To test whether the association between F_ROH and myocardial infarction was mediated by effects of F_ROH on other measured covariates of cardiovascular disease, we performed analyses restricted to myocardial infarction cases and controls for whom all of the following parameters were available: BMI, glucose, LDL-C, HDL-C, total cholesterol, triglycerides, tobacco usage, and systolic and diastolic blood pressure. Among these 15,894 individuals with myocardial infarction and 20,229 controls, F_ROH was associated with lower rates of myocardial infarction (OR = 0.91, P = 6.9 × 10⁻⁶). Inclusion of the parameters above as covariates modestly attenuated the effect size (OR = 0.93, P = 1.1 × 10⁻³).

To explore whether other factors contributed to the associations, we repeated the analyses by self-reported ethnicity, sex, self-reporting of first-cousin parents, and age (Supplementary Tables 5 and 6).

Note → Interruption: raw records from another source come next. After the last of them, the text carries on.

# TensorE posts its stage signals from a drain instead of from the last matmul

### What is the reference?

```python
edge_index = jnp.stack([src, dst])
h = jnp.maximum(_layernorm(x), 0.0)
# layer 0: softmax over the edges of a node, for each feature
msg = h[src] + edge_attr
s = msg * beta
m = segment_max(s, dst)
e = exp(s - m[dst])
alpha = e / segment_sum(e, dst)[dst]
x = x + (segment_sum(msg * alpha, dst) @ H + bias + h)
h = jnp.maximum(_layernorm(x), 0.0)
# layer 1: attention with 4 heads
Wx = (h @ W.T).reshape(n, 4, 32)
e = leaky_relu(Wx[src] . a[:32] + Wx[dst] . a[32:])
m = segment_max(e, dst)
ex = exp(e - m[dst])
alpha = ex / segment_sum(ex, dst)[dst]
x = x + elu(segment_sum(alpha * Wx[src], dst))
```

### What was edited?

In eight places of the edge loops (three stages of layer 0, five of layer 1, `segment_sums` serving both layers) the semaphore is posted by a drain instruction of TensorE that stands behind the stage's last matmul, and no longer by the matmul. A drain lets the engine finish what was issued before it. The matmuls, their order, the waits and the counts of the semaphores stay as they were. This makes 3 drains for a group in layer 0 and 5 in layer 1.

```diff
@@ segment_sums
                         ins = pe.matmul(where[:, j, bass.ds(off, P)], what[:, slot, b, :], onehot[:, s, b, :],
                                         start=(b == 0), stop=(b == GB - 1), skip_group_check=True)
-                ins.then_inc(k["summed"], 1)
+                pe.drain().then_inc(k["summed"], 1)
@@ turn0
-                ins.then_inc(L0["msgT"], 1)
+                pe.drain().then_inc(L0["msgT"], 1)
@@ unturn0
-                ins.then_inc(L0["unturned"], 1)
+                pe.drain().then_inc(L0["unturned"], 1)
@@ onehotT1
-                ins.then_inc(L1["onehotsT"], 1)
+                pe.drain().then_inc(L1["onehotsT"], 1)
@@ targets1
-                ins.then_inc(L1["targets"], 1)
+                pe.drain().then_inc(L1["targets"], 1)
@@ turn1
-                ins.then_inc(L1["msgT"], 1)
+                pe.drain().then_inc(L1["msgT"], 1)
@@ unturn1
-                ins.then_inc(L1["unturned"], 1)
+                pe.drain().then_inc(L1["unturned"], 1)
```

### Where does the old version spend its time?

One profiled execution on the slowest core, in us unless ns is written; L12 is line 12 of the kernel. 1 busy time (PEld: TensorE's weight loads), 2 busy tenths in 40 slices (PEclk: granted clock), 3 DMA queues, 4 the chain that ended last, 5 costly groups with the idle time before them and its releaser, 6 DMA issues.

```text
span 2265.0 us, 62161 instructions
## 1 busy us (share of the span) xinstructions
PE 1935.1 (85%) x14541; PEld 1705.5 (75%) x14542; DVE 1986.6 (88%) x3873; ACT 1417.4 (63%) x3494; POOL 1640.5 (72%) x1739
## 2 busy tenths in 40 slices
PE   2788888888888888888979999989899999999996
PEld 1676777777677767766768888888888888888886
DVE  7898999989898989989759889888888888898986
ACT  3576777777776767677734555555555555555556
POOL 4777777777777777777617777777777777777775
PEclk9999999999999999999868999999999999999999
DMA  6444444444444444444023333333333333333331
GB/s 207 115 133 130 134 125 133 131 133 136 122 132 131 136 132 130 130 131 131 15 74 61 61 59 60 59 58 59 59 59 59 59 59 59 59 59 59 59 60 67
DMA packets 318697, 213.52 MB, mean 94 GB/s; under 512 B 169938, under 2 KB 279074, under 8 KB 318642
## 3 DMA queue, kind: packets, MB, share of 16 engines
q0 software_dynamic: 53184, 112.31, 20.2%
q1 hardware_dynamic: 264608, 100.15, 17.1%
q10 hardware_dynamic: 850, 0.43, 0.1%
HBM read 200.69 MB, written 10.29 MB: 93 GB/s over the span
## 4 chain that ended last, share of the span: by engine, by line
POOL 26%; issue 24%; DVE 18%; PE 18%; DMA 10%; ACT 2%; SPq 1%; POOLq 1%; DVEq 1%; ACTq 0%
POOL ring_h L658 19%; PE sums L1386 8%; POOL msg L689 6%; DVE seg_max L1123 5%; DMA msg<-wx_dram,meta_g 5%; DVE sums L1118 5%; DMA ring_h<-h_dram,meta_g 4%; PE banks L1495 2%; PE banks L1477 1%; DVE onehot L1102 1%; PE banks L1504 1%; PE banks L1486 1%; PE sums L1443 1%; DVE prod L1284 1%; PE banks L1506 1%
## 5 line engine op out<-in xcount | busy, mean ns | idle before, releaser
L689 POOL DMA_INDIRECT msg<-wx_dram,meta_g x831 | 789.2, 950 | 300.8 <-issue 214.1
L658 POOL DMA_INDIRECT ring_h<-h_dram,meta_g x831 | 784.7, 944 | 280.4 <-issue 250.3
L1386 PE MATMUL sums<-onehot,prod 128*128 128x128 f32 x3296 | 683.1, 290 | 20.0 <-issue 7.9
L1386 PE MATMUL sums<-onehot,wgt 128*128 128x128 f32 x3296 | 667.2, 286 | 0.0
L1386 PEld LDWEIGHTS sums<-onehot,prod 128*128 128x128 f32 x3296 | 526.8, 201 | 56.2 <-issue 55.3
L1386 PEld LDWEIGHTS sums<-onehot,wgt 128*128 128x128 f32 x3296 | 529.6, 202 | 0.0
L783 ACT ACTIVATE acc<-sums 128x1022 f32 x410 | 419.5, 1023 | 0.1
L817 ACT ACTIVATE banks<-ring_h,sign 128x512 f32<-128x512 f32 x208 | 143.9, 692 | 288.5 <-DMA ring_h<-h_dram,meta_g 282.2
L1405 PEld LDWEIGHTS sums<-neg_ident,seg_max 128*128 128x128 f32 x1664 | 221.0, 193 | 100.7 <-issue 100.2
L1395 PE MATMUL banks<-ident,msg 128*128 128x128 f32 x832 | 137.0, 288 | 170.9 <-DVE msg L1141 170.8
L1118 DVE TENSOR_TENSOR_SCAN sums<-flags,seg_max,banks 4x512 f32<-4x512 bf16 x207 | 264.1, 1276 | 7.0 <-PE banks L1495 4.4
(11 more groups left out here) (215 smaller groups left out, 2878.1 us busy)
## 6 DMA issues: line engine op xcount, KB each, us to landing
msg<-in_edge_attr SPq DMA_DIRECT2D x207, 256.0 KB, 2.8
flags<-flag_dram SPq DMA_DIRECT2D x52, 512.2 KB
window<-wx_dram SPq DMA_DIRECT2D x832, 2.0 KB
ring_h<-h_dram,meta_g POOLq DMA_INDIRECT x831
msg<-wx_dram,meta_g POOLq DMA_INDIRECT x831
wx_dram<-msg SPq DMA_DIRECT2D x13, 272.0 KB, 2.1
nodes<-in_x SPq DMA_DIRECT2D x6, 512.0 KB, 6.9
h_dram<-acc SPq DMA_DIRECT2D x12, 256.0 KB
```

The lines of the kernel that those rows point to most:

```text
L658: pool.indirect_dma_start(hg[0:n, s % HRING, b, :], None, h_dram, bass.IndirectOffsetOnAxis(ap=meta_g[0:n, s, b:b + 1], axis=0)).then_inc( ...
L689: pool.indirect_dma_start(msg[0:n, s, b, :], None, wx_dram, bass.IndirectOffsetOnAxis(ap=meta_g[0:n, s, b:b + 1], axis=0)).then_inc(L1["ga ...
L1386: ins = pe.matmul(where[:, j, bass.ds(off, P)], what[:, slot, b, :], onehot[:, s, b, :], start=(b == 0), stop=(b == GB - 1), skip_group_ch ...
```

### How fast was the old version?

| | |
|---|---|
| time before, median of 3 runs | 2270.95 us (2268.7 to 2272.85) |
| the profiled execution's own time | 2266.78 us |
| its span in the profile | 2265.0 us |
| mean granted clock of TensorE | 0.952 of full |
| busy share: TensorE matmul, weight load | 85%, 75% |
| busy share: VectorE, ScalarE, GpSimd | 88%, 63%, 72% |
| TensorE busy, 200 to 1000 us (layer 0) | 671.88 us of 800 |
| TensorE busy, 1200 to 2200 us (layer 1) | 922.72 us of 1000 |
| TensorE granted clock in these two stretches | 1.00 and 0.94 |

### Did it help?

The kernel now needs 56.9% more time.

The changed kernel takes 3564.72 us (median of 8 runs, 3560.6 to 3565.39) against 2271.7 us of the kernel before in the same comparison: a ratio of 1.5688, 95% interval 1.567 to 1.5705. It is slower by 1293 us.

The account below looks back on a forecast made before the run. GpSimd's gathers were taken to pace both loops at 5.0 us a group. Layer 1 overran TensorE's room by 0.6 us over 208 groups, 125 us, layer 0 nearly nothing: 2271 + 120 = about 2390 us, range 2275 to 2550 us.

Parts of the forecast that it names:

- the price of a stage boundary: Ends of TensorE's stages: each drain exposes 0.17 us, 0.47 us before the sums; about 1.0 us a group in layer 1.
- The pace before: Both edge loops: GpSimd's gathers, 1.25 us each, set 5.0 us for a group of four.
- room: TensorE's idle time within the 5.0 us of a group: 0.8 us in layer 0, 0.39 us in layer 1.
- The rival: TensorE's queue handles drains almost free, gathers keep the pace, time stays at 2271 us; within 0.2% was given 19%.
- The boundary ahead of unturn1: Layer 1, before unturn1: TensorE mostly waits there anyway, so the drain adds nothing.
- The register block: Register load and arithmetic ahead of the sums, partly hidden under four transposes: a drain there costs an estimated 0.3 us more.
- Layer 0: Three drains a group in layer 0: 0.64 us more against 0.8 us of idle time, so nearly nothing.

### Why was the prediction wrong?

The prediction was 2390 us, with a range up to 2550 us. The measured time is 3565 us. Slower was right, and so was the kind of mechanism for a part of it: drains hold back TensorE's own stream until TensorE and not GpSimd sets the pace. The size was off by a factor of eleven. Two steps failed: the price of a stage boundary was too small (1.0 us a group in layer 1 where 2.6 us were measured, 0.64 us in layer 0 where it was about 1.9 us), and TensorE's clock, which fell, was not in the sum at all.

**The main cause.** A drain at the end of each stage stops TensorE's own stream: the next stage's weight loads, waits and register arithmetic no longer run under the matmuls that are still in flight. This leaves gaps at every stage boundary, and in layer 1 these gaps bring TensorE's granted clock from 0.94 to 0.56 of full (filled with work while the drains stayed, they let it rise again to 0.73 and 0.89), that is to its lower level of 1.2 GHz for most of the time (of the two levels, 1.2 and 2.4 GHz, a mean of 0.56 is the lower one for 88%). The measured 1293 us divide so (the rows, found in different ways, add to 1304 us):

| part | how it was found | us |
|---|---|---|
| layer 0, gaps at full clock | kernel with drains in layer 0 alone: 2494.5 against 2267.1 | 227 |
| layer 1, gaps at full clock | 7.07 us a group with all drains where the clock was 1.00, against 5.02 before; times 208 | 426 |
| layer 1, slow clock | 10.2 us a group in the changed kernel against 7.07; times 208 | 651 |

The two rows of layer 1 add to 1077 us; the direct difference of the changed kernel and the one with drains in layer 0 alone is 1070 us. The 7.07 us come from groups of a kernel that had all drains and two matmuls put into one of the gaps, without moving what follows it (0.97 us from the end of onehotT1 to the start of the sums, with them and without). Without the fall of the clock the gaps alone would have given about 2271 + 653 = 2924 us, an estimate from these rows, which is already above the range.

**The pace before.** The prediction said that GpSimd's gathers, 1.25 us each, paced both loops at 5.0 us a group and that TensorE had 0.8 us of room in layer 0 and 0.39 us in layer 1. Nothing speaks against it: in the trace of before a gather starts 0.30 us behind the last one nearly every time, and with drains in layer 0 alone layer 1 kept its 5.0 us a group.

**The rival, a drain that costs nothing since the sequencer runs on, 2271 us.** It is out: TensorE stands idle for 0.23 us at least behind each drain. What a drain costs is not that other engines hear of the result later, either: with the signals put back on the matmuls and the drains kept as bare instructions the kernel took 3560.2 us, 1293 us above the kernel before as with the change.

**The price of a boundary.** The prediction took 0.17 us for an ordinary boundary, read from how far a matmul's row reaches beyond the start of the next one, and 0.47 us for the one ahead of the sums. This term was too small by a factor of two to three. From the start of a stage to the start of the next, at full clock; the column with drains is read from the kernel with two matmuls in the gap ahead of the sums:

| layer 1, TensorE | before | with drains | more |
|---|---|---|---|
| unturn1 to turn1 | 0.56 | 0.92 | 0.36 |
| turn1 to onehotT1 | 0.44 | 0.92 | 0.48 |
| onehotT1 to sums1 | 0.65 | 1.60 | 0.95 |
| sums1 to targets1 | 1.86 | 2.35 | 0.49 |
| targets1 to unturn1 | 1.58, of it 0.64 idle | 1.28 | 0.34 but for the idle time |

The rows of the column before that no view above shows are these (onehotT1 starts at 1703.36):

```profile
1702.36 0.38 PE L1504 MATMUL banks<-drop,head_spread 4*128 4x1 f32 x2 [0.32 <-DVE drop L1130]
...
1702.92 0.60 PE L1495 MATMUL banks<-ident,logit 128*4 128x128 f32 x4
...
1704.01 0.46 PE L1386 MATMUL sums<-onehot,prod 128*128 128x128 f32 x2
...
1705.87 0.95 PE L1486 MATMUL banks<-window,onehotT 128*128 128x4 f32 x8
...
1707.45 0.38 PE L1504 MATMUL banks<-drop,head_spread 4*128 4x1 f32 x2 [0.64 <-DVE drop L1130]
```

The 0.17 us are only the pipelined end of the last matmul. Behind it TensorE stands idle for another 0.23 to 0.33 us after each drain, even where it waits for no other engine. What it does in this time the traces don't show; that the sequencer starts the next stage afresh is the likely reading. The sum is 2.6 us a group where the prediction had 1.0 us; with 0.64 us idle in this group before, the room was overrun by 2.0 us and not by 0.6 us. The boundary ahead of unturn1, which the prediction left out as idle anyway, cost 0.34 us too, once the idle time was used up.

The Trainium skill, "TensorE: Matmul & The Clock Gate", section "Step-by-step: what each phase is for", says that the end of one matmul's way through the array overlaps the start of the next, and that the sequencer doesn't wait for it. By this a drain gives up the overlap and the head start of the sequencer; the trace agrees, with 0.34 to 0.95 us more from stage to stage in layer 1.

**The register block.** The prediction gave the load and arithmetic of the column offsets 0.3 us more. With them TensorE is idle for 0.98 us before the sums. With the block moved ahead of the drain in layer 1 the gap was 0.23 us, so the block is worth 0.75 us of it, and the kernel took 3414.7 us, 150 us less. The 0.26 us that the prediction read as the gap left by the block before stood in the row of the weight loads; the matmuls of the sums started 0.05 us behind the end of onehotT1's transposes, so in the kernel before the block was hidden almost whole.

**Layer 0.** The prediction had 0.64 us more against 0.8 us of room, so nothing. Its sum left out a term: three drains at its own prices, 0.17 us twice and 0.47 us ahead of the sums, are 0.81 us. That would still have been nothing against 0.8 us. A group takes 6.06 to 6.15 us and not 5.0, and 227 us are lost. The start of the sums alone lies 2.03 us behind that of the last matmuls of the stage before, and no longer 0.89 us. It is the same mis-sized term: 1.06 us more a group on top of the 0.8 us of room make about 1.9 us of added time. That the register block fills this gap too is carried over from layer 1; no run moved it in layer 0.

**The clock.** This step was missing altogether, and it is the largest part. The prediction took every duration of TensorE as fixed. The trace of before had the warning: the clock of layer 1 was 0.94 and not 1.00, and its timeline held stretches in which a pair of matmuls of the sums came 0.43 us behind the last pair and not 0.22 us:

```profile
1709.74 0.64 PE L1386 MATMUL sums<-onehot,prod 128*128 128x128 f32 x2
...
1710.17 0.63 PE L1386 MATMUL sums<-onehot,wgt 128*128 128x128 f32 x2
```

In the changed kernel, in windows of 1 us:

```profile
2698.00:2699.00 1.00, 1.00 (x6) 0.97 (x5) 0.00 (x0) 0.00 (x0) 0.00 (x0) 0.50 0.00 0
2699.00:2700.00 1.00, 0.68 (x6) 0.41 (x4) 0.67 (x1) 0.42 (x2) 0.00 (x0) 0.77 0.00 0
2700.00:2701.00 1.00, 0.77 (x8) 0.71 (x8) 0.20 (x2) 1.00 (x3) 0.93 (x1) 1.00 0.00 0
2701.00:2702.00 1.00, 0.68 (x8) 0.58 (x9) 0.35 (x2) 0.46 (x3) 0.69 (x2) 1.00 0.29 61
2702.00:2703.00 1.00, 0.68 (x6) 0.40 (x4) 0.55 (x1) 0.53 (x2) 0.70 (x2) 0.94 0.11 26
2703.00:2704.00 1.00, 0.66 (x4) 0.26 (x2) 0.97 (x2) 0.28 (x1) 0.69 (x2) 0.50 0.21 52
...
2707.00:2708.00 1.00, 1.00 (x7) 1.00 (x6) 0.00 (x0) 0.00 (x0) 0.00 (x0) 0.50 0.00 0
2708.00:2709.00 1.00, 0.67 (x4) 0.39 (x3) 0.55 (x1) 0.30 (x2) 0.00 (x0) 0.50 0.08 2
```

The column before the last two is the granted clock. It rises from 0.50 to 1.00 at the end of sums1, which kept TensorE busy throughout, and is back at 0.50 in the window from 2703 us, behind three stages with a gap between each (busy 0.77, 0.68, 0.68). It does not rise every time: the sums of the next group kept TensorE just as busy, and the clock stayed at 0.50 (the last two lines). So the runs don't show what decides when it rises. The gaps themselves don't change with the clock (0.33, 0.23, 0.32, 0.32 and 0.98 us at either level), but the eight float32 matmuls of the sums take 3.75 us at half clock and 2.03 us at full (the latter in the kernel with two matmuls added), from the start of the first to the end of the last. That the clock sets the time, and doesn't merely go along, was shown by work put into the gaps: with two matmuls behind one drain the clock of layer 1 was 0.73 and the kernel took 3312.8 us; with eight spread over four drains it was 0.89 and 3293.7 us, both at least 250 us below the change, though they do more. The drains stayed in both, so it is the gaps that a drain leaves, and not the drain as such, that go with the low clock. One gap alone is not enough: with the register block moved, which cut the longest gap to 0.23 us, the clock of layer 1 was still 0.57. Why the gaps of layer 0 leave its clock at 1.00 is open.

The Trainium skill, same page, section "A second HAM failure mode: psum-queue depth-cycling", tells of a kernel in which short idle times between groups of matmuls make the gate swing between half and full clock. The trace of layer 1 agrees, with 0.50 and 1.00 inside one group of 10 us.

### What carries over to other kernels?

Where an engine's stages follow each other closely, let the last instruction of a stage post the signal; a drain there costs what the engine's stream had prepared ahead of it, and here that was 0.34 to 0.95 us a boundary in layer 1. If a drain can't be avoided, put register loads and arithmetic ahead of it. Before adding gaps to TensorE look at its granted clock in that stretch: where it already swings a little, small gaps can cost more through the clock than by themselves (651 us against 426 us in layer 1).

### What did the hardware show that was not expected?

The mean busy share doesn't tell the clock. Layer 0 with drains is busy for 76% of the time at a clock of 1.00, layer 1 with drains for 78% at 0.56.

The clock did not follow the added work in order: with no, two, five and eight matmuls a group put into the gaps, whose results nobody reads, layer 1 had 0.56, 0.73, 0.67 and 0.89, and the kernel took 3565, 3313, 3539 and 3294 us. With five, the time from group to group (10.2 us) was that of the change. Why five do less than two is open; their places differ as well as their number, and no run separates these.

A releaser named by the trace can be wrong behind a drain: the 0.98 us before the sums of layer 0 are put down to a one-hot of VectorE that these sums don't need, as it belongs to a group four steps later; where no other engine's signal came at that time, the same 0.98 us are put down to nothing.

Heterogeneity in effect sizes was statistically significant by ethnicity for educational attainment (P = 2.0 × 10⁻⁵), number of children (P = 6.4 × 10⁻⁸) and HDL-C (P = 3.4 × 10⁻⁴), whereas no heterogeneity was observed for the other traits, suggesting that correlates of ethnicity do not confound the remaining associations (Extended Data Fig. 6). No significant differences in associations were observed between male and female participants after multiple-testing correction (Extended Data Fig. 7). Subsetting to individuals with high autozygosity who self-reported to have first-cousin parents³² eliminated the association between autozygosity and educational attainment, suggesting that educational status is confounded by social or economic factors (Extended Data Fig. 8). However, the other associations were unchanged, suggesting that the observed effects are not driven by these socioeconomic confounders. We cannot exclude the possibility that other unmeasured socioeconomic confounders contribute to the observed associations. To test for age dependence, we binned across ages (Extended Data Fig. 9) and observed significant heterogeneity for educational attainment (P = 3.4 × 10⁻⁸), number of children (P = 3.2 × 10⁻⁵), having had children (P = 6.2 × 10⁻⁶), diabetes (P = 9.0 × 10⁻⁶) and hypertension (P = 1.9 × 10⁻⁸). For example, F_ROH was associated with increased risk of diabetes (OR = 1.16, P = 9.09 × 10⁻³) and hypertension (OR = 1.18, P = 1.02 × 10⁻³) in individuals below 30 years of age and decreased risk of diabetes (OR = 0.94, P = 1.47 × 10⁻⁴) and hypertension (OR = 0.90, P = 1.54 × 10⁻¹⁰) in individuals aged 60–69 years, the largest age group in the PGR (Extended Data Fig. 9 and Supplementary Table 6).

homLoF variants

Across all sequenced PGR participants, 6,476 genes were predicted to exhibit homLoF in at least one participant (Fig. 3a and Supplementary Table 7), which represents one-third of all protein-coding genes. Of these 6,476 genes, 3,323 (51%) were uniquely homLoF in PGR relative to 761,616 non-South Asian individuals in gnomAD; 2,298 (35%) were uniquely homLoF in PGR relative to all 807,162 individuals in gnomAD (Fig. 3b and Supplementary Table 8). There were 7,954 genes with homLoF variants in PGR and gnomAD combined (Supplementary Table 8).